Title
Secretary-General, Greatly Concerned Over Yesterday’s Rocket Attacks Against Israel, Retaliatory Strikes, Urges Maximum Restraint (Press Release), SG/SM/15234
Note
At the United Nations, self-defense for Israel has long been a theoretical right. Every time it is actually used, it's a problem. Last Thursday, four rockets from Lebanese territory targeted northern Israel, one of them falling close to a home occupied by Holocaust survivors. Israel responded the following day by specifically targeting and bombing a terrorist base in Lebanon. So what did the UN do?
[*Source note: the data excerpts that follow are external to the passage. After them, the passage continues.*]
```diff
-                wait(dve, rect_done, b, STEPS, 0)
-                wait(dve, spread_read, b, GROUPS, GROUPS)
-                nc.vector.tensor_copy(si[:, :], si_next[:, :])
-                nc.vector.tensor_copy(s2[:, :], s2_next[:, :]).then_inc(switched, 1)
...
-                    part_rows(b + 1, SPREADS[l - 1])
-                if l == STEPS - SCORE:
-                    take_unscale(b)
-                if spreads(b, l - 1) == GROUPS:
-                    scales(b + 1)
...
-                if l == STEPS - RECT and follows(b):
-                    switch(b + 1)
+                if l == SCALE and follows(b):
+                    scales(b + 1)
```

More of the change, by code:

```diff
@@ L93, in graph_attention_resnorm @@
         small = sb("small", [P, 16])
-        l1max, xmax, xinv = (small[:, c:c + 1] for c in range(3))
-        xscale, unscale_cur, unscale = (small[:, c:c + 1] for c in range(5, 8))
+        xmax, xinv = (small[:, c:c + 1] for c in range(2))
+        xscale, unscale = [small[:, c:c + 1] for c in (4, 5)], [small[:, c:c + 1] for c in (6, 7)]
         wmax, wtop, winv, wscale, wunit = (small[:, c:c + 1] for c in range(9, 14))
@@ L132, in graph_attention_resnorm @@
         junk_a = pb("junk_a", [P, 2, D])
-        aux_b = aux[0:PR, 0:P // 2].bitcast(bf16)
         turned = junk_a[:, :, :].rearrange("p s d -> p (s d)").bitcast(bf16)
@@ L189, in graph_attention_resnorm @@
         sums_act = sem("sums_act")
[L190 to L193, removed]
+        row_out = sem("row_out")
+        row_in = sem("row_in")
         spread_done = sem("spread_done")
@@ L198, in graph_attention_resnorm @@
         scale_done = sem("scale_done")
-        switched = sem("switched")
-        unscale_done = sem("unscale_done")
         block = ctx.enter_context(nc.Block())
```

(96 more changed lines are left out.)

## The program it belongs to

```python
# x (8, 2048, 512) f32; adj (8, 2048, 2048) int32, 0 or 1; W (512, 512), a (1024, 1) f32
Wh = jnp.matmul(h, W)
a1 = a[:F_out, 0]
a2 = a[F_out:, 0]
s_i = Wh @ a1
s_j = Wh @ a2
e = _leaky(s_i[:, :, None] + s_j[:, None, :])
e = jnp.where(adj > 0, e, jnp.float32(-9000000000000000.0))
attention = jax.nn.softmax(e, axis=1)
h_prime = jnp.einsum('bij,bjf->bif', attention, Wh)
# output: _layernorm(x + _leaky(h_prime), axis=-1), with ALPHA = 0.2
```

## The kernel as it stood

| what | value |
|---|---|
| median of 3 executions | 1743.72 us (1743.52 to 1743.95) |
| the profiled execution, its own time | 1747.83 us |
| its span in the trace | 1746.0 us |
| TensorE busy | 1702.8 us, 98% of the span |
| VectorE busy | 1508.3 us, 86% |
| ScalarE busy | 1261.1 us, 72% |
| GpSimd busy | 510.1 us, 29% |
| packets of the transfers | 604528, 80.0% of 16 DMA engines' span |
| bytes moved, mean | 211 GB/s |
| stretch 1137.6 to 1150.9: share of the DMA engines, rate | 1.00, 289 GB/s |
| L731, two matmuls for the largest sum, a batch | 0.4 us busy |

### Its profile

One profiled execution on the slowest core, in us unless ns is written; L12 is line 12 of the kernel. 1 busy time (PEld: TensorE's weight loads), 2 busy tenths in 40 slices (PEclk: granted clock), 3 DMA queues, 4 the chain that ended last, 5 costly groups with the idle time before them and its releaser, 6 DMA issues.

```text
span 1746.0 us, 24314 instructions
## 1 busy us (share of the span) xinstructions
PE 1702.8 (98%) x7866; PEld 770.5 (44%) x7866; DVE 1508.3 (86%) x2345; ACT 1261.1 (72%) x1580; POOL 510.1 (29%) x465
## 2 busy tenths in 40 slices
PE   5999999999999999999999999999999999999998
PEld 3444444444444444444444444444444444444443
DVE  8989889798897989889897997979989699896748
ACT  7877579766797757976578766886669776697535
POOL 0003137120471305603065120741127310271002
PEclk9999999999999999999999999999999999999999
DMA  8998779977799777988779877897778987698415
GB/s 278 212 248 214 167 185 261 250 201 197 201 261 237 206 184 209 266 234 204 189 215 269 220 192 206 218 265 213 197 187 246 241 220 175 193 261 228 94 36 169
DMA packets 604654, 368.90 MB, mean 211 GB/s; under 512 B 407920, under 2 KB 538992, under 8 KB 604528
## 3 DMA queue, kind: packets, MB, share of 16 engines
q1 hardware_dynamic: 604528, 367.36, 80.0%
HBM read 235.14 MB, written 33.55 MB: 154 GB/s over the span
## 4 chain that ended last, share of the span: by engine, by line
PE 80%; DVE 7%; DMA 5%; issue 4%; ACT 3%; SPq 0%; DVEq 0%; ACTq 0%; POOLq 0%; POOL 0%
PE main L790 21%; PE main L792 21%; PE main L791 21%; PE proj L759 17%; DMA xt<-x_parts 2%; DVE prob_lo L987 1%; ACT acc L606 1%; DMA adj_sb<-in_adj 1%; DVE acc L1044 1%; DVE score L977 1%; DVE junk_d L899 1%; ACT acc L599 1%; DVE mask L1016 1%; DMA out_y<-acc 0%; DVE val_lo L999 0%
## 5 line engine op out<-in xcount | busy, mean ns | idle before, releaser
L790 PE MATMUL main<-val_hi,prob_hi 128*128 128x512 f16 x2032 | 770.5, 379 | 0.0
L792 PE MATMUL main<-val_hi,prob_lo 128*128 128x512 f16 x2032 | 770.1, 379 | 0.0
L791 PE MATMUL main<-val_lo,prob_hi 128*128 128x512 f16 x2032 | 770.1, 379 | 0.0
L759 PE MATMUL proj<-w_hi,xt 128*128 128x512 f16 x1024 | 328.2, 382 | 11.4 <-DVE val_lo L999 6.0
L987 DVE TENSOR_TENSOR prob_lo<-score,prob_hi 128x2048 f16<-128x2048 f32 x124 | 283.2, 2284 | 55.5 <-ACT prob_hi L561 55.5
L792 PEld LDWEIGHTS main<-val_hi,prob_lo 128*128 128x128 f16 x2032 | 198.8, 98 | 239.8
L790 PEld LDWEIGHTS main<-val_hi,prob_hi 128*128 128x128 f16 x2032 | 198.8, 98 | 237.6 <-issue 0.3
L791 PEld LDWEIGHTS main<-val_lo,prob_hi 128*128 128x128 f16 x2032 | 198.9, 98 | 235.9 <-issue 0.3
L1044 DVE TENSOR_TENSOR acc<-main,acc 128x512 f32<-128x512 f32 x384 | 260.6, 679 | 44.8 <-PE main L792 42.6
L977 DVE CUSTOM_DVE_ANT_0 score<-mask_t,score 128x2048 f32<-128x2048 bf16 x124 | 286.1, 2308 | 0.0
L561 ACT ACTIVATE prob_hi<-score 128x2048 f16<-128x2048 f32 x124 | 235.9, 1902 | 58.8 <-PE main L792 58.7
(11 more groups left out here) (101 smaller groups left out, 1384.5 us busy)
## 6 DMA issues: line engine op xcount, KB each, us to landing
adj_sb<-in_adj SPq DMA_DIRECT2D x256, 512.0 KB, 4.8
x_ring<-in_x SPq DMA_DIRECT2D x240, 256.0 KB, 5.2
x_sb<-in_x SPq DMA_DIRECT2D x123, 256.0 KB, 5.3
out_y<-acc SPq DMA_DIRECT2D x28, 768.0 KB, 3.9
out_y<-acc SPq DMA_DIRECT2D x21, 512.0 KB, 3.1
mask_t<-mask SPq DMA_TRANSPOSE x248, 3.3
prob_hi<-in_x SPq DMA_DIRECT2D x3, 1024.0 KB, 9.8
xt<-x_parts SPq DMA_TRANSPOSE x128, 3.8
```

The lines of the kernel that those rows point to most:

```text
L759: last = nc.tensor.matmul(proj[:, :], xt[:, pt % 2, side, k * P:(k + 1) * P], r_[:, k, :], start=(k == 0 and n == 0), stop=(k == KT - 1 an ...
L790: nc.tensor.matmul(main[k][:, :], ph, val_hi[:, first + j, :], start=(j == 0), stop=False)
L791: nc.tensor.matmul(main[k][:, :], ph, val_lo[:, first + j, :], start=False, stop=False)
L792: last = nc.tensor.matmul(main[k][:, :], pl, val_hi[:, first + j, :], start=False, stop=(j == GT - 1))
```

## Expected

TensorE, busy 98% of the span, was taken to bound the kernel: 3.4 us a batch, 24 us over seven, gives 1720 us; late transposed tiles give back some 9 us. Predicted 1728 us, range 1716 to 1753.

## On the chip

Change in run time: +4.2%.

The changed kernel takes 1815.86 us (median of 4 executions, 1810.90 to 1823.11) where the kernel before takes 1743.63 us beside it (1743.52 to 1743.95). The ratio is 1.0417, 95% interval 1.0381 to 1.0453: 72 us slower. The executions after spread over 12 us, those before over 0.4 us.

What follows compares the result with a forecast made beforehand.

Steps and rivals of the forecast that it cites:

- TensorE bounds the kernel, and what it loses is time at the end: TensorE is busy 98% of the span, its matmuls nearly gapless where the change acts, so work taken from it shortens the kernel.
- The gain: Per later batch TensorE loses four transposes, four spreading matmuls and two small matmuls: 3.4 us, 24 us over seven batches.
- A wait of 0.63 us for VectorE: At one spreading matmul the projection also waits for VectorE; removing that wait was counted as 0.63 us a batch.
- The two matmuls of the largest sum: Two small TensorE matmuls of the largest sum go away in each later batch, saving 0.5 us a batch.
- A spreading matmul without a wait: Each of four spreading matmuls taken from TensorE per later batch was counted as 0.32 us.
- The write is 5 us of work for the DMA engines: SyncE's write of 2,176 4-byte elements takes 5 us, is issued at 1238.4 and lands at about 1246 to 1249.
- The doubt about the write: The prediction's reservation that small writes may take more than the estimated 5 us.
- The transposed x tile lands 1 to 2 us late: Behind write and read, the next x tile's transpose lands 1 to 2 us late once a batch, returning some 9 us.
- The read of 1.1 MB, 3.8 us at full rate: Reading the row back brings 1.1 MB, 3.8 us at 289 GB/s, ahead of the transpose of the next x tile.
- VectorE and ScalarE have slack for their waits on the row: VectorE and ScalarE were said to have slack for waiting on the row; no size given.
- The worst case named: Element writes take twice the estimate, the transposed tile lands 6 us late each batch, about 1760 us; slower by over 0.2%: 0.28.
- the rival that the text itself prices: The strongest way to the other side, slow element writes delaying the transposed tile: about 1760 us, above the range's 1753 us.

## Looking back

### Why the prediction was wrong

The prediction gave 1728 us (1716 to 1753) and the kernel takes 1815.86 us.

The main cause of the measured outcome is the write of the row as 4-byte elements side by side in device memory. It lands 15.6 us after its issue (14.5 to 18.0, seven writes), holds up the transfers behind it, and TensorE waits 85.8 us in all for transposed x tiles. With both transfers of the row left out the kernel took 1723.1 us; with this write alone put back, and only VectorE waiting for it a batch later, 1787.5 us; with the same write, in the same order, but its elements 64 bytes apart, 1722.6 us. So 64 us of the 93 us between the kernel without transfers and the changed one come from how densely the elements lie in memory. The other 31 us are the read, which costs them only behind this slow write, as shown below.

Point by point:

Secretary-General Ban Ki-moon issued a statement in which he said, on the one hand, "the firing of rockets" - no name, no perpetrator, no use of the word terrorist - was a violation of Security Council resolution 1701. And, on the other hand, Israel's "retaliatory strikes" drew this: "The Secretary-General...condemns any and all violations of resolution 1701... He urges all concerned to exercise maximum restraint and cooperate with UNIFIL, in order to prevent an escalation. The parties must fully adhere to resolution 1701 (2006) and respect the cessation of hostilities agreement."
There should have been no other hand. There should have been "thank you Israel for responding quickly to the attempt by terrorists to broaden the Syrian conflict, divert attention from recent horrors there, and for demonstrating to real enemies that democracies are not all feckless weaklings cowering from the responsibility of defending freedom."